My kobiety zapożyczyłyśmy sobie żaboty od mężczyzn, gdyż początkowo to oni przystrajali sobie nimi ubrania w okolicy szyi. Jednak z racji tego, że nam należy się to co najlepsze, takie zagrabienie i przywłaszczenie sobie przywileju noszenia tego elementu wydaje się być jak najbardziej na miejscu. Na pierwszym zdjęciu przedstawiam żaboty, które uwiecznione zostały w czasopiśmie „LA MODE ILLUSTREE” z 1880 roku. Prawda. Że piękne? Delikatne ale bardzo obfito i bogato marszczone. Niewątpliwie dziś byłyby nieco ekstrawaganckie, kiedyś noszono je do strojów znacznie częściej niż dziś.

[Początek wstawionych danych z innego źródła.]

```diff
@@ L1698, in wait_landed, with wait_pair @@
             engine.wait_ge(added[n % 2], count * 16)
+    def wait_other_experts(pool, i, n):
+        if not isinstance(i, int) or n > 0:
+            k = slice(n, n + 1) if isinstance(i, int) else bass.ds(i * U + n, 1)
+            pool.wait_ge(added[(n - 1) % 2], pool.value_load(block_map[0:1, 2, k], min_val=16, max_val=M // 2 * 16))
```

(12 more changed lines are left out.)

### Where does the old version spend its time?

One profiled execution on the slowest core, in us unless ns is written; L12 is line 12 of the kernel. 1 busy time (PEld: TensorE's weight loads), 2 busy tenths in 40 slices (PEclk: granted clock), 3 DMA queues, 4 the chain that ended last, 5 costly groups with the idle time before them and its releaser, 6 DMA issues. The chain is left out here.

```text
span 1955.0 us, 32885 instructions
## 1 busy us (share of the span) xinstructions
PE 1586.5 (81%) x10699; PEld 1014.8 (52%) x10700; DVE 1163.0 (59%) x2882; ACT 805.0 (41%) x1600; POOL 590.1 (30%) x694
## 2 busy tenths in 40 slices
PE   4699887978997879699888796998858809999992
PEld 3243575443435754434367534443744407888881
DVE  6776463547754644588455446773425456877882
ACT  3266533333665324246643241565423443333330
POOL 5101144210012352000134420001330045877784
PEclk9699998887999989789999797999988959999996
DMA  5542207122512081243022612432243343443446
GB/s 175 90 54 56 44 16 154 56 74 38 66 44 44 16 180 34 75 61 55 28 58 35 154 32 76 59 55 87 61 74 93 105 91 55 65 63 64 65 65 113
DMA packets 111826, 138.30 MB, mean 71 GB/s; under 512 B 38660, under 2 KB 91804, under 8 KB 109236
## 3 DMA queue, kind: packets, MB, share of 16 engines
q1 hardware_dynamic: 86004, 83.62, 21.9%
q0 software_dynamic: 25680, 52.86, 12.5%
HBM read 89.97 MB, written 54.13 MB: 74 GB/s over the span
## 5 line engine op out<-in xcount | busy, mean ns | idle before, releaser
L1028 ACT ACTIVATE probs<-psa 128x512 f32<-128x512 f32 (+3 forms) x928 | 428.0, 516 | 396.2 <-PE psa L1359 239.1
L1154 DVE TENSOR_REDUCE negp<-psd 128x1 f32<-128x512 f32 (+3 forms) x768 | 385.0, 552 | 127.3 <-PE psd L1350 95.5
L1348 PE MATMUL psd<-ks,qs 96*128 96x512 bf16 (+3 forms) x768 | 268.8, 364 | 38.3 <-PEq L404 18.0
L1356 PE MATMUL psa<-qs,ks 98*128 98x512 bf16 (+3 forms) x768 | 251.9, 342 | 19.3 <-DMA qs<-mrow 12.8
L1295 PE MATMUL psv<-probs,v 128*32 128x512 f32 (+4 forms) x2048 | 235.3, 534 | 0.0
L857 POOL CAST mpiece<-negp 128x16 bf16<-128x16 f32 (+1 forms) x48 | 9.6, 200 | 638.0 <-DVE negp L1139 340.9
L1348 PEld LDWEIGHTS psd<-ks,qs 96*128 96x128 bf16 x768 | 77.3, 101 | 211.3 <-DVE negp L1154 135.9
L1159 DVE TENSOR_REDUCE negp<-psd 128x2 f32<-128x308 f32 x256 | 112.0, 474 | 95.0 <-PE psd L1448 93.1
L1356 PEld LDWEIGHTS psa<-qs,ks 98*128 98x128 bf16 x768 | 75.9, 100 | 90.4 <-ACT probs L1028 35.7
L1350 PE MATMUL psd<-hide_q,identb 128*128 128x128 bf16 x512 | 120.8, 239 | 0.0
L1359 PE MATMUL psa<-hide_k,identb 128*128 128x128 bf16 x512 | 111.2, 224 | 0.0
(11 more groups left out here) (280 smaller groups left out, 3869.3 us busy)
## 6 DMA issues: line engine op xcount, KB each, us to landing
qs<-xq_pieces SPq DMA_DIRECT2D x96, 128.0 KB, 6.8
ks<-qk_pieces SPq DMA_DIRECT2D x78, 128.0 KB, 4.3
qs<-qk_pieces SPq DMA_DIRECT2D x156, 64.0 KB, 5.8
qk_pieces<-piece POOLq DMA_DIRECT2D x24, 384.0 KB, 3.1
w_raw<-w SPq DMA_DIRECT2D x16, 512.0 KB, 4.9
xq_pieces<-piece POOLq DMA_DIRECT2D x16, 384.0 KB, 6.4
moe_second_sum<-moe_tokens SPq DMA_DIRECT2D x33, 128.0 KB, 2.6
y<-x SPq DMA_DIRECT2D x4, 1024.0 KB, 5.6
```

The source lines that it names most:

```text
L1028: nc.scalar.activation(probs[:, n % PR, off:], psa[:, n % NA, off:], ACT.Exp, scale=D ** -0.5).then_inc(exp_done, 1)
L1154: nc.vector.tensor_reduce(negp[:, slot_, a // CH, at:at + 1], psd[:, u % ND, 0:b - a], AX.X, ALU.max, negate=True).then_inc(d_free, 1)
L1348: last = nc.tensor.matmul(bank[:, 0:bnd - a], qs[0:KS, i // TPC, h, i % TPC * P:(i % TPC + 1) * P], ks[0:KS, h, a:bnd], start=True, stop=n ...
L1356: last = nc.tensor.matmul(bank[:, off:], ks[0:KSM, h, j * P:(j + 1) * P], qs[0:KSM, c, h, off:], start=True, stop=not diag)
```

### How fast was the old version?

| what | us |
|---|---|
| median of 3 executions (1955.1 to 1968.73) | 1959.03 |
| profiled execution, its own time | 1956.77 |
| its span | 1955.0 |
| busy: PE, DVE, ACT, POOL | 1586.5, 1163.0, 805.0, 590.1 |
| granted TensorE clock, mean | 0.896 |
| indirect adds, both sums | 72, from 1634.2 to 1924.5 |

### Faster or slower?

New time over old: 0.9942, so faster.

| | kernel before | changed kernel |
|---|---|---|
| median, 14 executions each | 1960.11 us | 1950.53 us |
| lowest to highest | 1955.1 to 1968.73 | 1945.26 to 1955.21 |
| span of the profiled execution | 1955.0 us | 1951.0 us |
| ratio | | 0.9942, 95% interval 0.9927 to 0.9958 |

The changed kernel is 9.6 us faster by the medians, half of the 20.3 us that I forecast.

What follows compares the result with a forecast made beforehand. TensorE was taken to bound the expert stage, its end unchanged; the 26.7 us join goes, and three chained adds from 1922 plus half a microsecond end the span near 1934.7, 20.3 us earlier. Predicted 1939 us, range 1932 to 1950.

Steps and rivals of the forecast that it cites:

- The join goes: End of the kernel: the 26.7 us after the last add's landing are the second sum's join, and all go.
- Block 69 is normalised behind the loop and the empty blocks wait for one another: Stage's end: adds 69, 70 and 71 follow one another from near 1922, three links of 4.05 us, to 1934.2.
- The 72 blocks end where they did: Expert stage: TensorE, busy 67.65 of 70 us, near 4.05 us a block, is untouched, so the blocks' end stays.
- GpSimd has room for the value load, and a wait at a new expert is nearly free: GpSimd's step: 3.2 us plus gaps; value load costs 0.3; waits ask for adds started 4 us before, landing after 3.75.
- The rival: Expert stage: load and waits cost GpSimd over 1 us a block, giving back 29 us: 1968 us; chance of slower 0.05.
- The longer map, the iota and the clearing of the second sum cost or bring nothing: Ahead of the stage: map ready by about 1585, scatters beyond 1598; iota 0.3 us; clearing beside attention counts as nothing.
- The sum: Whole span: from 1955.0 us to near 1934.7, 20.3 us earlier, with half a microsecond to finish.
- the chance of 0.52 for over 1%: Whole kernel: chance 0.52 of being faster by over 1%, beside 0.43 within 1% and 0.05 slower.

Osobiście jestem bardzo zadowolona, że przetrwał on do dziś i cyklicznie pojawia się na wybiegach. Moje żaboty są zazwyczaj nieco mniej dekoracyjne niż te powyżej, jednak czasy sie zmieniają i do pracy ciężko wystroić się w jedno z powyższych cudeniek. Inaczej oczywiście na wieczór, ale tu pole do popisu mamy zawsze większe, z każdym dodatkiem. Zobaczcie więc jeszcze raz moje żaboty. Pierwszy z nich wykonany został z dwóch tkanin w zupełnie innych kolorach. Jak Wam się podoba takie zestawienie zieleni z czernią?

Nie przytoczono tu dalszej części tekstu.